第3話

H・R
27
2020/06/29 09:30 更新
乙川あいら先生
乙川あいら先生
はぁい、それでは初めてのHRを始めるわよぉ~。じゃっ、先生の自己紹介からぁ~。
そういうと乙川先生は、にこりと笑う。

そんな先生を無視して、早速男子たちが騒ぎ始める。
男子生徒たち
男子生徒たち
あー、もうクラス分け酷いよなー。
男子生徒たち
男子生徒たち
ったく、別のクラスが良かったぜ。
男子生徒たち
男子生徒たち
だってあの……
男子生徒たち
男子生徒たち
”幽霊”がいるもんな!
夜野(なまえ)
夜野あなた
(幽霊……?)
下品に笑う男子たちの言葉に、眉をひそめる。

幽霊とは、どういうことだろうか。

この世界には魔法はあれど、幽霊のようなものはいない。

それこそ科学と魔法に嘲笑われるほどの存在だ。
乙川あいら先生
乙川あいら先生
黙った方が身のためよぉ? ユウトさぁん、コウタさぁん、ヒロさぁん?
そう先生が笑顔のまま一言いうと、三人はびくりと身を固まらせた。
 
乙川あいら先生
乙川あいら先生
そうよぉ、それでいいの。

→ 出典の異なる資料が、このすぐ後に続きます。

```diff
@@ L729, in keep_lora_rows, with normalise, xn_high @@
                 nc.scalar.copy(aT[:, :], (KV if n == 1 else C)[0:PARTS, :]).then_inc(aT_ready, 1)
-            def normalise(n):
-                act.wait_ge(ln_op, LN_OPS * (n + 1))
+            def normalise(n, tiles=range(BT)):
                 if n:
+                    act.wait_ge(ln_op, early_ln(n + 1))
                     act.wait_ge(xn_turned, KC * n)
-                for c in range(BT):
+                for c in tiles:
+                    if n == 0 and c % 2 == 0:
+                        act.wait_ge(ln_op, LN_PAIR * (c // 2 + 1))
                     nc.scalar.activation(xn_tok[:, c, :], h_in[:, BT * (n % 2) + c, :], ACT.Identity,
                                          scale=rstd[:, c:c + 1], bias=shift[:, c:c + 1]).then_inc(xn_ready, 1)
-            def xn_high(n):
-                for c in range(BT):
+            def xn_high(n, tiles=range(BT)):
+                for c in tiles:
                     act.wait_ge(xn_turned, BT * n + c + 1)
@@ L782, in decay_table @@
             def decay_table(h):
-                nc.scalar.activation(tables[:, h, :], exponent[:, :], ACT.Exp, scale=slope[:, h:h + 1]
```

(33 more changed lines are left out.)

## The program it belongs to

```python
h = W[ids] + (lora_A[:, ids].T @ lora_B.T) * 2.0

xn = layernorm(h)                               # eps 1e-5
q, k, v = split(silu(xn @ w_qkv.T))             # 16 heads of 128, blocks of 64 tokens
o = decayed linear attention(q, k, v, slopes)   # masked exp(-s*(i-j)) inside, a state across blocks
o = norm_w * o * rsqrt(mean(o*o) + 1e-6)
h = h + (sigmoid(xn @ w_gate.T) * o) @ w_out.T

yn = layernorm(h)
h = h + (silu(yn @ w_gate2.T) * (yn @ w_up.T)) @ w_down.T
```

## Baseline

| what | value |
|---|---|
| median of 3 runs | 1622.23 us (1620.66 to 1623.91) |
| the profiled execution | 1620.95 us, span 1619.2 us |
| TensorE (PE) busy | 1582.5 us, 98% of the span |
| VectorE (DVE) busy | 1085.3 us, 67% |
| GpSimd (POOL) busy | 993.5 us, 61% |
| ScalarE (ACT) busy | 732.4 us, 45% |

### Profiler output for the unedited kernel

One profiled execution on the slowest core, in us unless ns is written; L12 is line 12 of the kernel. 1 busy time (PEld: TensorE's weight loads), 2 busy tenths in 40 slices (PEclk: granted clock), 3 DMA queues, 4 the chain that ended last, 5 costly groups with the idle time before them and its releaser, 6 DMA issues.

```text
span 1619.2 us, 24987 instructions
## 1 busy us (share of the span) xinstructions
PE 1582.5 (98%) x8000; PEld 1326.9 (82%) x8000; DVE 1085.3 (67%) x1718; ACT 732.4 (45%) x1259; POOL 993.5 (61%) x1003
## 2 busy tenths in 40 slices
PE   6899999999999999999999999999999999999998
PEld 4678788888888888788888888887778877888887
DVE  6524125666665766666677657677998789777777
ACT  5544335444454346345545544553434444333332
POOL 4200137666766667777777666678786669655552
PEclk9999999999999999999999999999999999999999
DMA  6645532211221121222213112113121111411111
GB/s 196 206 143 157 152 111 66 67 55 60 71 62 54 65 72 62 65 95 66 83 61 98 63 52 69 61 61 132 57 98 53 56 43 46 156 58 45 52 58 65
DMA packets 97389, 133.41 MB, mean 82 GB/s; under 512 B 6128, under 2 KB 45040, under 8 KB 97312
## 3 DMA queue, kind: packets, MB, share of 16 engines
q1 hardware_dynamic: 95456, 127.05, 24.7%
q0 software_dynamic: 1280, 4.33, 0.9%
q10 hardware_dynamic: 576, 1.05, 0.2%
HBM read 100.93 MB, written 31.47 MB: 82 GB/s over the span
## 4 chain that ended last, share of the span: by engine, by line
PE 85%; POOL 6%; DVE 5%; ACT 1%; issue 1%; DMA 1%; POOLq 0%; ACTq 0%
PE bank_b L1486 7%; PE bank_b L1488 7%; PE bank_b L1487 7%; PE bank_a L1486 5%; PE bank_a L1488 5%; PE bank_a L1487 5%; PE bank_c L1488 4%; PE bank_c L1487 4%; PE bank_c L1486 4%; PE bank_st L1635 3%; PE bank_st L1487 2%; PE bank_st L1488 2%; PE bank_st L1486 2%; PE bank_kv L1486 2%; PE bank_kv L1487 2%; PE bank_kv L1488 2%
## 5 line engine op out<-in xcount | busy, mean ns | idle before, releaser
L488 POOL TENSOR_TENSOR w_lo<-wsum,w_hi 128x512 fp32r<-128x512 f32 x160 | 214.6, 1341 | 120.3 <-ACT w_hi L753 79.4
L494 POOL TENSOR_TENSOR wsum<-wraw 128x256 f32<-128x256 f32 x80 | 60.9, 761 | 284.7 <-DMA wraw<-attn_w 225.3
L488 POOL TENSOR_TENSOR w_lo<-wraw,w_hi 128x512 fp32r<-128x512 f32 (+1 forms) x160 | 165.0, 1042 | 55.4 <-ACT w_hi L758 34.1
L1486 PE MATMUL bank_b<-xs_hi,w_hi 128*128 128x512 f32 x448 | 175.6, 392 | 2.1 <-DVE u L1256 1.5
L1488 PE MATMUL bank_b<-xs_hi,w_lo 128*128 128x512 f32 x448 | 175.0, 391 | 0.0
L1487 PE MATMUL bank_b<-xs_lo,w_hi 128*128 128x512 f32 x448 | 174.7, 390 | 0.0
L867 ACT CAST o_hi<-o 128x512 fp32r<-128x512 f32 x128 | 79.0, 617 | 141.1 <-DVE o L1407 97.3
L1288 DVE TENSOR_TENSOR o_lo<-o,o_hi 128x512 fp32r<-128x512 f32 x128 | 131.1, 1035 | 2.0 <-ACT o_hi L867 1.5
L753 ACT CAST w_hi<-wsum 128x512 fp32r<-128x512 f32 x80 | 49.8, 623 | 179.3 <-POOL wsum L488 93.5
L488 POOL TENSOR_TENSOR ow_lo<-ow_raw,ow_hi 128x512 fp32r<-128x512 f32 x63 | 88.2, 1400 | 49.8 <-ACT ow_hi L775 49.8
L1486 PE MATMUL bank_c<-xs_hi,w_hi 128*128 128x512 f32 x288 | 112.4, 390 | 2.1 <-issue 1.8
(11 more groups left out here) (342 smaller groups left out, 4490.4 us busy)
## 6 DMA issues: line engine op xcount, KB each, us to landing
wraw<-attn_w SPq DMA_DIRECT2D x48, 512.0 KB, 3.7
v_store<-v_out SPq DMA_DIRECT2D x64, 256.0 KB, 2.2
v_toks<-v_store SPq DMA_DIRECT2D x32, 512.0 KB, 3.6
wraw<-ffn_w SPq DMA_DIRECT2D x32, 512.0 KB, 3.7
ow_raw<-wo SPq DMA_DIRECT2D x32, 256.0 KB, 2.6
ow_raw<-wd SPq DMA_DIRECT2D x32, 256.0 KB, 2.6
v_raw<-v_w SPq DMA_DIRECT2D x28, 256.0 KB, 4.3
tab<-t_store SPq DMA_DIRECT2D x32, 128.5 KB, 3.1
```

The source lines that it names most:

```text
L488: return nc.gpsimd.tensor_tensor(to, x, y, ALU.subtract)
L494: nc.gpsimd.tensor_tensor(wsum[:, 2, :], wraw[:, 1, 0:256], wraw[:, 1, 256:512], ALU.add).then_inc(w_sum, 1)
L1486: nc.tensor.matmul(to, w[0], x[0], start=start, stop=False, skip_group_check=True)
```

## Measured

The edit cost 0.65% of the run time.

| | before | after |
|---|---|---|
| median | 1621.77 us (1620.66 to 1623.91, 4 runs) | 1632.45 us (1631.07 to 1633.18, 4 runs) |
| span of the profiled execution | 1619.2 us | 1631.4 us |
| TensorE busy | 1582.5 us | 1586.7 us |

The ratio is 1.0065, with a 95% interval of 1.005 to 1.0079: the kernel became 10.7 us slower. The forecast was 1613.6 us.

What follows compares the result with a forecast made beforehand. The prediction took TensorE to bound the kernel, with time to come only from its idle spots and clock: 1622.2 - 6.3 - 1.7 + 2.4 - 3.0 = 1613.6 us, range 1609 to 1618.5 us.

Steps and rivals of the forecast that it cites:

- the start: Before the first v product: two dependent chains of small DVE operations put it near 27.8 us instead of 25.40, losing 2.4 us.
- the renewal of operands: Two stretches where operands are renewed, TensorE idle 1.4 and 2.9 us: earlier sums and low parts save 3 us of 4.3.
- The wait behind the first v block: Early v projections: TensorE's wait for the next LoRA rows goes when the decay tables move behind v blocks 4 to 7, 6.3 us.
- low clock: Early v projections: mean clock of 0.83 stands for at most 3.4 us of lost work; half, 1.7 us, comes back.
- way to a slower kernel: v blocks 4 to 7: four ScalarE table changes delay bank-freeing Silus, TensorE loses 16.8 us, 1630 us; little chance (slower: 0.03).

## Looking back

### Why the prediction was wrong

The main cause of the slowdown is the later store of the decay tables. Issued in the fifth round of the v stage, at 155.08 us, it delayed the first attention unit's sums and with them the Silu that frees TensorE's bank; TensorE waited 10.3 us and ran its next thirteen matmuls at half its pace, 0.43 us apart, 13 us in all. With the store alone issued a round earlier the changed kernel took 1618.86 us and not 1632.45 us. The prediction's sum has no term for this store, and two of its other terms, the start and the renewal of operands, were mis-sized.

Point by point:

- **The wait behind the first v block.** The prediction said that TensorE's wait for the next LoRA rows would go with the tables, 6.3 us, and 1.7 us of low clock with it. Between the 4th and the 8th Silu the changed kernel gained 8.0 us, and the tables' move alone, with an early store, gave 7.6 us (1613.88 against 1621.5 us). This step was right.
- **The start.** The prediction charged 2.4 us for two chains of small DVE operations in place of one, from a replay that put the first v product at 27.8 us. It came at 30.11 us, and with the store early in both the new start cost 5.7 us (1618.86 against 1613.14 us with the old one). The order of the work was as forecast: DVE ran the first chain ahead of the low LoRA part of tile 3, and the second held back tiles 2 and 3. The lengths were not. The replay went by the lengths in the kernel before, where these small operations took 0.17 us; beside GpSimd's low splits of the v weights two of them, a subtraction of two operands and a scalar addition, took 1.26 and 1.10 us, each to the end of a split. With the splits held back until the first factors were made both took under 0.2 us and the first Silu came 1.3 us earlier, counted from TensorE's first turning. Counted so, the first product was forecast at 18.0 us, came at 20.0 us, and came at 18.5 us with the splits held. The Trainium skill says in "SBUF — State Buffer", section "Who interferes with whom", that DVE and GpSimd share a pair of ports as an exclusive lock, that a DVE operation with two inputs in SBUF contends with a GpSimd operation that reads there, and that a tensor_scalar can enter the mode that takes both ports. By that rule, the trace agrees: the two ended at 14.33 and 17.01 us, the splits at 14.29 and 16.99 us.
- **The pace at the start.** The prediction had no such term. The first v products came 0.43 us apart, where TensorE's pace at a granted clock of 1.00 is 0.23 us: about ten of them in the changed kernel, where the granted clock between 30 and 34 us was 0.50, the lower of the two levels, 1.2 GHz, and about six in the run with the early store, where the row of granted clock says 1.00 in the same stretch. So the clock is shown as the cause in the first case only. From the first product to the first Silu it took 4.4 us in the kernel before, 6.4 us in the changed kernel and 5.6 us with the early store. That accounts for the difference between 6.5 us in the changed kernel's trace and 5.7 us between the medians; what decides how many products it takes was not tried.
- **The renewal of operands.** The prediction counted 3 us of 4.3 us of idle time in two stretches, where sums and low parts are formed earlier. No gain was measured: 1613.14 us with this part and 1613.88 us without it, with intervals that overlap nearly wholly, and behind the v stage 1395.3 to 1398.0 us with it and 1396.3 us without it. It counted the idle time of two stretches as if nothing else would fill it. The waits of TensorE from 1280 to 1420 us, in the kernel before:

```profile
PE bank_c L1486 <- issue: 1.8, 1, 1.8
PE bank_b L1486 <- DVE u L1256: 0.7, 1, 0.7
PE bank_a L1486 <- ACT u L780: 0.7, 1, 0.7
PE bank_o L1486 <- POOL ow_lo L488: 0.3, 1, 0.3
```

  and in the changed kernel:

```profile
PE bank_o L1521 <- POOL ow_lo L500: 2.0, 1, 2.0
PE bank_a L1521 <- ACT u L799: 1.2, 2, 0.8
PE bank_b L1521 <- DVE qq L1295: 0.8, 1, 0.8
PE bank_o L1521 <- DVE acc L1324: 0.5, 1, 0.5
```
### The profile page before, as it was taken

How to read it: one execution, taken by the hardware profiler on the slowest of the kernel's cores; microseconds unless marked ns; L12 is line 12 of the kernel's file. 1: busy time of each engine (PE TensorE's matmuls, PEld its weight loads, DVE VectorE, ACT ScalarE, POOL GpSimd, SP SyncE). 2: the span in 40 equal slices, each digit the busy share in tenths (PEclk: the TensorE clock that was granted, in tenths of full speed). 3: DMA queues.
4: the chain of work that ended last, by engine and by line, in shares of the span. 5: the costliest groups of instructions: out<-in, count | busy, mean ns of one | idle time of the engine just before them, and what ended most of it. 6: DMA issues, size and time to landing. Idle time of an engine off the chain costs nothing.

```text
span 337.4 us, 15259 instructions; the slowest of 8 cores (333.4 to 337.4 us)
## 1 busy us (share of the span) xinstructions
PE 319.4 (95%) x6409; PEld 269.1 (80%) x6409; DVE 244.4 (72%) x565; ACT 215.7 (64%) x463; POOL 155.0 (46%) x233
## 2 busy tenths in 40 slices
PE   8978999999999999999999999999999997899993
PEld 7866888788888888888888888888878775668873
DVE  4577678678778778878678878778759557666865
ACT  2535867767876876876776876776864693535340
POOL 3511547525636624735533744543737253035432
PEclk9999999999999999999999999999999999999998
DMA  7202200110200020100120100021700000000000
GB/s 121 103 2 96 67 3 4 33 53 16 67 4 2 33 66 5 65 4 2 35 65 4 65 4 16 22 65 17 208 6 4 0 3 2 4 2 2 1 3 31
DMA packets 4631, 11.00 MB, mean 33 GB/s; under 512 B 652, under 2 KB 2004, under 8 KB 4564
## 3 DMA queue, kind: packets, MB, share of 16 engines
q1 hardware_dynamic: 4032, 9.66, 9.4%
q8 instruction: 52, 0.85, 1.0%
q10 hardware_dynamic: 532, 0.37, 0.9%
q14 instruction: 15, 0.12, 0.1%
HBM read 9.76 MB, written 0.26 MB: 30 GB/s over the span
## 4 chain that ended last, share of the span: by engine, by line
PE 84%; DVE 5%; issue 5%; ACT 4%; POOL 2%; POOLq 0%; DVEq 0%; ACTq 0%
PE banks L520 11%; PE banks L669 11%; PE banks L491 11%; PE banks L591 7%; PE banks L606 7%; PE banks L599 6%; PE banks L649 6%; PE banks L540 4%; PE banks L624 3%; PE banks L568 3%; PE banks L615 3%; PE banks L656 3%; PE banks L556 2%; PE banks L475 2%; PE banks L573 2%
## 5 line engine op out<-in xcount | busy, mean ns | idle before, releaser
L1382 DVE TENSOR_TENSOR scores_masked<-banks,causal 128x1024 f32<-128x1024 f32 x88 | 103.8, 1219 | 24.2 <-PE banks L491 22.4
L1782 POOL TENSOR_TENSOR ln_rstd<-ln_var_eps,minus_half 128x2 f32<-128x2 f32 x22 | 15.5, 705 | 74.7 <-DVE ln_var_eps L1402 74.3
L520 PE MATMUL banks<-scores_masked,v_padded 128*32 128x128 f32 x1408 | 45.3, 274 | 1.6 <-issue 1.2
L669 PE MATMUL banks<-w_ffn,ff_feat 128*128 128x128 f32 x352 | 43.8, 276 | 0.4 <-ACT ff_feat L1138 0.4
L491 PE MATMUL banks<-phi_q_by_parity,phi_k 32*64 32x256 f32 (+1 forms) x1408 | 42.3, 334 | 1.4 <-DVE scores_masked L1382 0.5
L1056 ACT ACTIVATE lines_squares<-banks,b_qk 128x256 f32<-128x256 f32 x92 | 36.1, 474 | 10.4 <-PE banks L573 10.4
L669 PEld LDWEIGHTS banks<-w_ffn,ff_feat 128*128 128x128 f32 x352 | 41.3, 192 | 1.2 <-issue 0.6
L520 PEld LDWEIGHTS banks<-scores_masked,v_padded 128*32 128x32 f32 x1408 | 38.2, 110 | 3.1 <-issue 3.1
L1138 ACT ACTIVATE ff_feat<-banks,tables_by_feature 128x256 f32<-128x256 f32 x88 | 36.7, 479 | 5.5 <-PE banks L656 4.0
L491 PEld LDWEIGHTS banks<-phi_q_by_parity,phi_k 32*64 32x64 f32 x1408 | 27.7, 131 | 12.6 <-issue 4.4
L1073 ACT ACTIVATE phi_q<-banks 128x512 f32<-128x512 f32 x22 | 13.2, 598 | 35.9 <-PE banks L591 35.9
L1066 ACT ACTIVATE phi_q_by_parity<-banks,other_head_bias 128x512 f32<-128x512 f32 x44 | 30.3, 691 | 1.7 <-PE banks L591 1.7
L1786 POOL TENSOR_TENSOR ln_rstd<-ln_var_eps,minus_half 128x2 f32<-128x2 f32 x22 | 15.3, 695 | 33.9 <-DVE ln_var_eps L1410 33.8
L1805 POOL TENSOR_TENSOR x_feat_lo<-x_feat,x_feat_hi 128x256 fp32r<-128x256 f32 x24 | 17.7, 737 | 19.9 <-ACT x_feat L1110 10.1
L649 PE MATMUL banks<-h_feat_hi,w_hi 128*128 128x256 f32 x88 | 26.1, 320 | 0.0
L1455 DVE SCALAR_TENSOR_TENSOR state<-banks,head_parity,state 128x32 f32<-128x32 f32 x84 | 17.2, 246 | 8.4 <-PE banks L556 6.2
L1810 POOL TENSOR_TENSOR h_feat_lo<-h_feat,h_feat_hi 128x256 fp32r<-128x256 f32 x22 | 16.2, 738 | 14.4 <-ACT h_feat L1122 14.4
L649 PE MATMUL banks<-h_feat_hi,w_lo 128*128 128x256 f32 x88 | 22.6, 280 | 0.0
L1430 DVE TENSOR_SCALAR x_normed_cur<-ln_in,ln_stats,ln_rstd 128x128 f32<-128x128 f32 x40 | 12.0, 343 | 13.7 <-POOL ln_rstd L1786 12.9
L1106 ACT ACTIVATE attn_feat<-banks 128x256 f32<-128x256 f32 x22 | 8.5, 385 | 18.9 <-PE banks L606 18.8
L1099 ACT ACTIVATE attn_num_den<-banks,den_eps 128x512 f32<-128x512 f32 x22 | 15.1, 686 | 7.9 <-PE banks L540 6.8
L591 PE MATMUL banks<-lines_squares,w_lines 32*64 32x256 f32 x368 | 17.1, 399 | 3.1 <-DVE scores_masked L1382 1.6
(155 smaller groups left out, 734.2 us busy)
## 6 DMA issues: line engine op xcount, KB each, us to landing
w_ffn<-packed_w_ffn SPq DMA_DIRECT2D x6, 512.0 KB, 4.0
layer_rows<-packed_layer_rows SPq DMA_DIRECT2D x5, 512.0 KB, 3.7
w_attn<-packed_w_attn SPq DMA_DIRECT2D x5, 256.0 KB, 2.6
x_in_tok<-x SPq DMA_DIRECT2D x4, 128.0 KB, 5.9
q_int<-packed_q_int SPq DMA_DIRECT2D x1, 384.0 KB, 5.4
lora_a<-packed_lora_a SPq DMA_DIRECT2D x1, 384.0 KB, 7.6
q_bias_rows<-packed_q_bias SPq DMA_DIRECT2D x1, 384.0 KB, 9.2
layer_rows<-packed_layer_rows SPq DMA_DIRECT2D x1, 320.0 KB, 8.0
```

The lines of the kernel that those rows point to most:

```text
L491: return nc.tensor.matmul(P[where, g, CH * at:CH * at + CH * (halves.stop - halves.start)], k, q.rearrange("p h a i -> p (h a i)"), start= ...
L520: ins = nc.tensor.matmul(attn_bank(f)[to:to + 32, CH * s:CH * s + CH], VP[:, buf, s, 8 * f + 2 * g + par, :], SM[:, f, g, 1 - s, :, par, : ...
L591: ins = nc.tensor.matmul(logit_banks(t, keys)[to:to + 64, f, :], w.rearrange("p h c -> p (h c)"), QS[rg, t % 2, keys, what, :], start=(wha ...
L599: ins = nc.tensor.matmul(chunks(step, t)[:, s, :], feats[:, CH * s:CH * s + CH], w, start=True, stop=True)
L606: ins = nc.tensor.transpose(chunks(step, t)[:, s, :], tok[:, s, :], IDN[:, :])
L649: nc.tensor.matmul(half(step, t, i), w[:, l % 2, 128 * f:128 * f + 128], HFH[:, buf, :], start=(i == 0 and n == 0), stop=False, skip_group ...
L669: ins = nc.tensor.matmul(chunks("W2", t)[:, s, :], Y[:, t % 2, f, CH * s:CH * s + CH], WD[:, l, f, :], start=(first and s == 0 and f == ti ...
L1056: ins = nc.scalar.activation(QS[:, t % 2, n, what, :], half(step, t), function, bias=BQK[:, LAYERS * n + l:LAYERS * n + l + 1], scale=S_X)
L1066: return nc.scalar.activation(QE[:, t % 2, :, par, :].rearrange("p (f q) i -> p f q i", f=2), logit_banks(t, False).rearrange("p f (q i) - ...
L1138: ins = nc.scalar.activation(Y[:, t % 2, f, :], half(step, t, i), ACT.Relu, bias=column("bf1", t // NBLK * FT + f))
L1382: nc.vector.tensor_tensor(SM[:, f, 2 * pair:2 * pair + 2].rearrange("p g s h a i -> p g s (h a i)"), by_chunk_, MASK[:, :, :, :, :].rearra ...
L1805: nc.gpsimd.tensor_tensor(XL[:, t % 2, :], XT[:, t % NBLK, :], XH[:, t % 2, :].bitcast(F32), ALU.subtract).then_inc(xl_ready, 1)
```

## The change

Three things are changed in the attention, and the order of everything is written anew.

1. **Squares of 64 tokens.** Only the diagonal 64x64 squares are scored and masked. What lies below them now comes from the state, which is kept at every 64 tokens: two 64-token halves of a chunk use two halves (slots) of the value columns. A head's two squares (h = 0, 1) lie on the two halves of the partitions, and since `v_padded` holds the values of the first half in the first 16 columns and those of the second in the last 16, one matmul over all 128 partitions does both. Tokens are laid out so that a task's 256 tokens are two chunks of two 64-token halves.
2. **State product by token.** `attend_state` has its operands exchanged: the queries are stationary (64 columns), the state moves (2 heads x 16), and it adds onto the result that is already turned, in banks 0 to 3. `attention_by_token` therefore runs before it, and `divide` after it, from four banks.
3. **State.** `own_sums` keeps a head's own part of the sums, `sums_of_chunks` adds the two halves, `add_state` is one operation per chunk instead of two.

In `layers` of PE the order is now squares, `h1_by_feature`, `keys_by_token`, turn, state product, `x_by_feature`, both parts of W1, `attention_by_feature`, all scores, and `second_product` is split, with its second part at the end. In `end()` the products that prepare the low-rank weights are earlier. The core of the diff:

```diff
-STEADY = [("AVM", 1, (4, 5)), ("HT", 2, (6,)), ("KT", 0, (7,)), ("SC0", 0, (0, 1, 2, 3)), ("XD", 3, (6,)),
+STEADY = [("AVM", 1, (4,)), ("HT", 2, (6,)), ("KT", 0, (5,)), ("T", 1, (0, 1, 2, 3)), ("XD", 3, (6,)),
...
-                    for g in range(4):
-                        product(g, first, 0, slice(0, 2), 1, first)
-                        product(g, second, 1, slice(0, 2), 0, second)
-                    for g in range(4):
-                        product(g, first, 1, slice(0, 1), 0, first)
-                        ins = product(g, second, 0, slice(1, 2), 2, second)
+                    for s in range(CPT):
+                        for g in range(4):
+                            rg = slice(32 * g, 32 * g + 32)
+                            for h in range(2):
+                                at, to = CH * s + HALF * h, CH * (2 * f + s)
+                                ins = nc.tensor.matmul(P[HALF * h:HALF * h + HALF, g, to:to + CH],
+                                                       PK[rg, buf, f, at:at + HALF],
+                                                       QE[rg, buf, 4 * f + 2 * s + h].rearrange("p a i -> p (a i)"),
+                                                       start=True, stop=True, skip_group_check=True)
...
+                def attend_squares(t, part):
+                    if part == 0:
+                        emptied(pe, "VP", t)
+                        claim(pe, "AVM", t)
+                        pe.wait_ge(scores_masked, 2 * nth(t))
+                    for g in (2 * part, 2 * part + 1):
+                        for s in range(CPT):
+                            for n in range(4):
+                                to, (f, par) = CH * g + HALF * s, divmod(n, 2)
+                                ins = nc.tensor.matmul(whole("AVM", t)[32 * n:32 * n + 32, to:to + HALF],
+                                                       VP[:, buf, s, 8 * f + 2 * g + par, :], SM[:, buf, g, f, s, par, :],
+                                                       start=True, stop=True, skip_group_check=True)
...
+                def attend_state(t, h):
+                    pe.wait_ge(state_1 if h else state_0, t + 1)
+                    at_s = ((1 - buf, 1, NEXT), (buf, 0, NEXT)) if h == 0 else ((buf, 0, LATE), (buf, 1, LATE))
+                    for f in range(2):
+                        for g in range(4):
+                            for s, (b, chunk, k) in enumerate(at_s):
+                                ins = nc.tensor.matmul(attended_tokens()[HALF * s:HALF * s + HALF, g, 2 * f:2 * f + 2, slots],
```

それじゃ改めて、自己紹介をするわね~?
乙川先生は満足そうに笑う。
 
でも、目が笑ってない。

私は寒気がして、体を震わせた。





☆★☆★☆★

休み時間。

男子生徒たち
男子生徒たち
やーいっ、幽霊-っ
そう言われた軽い声に、瀬川くんがびくりと反応したのが見えてヘッドフォンを外す。
夜野(なまえ)
夜野あなた
(そっか、あれ、悪口……。)
男子生徒たち
男子生徒たち
口もきけねぇのか幽霊はよぉっ!
瀬川ゆき
瀬川ゆき
……………ごめん。
瀬川君は、ただ謝る。

見てられなくなって、がたんと音を立てて立ち上がった。
夜野(なまえ)
夜野あなた
……瀬川君っ! ちょっといい!?
瀬川ゆき
瀬川ゆき
え、……
我ながらお粗末な演技だ。

でも私は、そのまま瀬川君の手を引いて教室の外へと飛び出た。

幸いにして、男子たちは追いかけてこない。

私はすぐに息を切らしてへたりこんだ。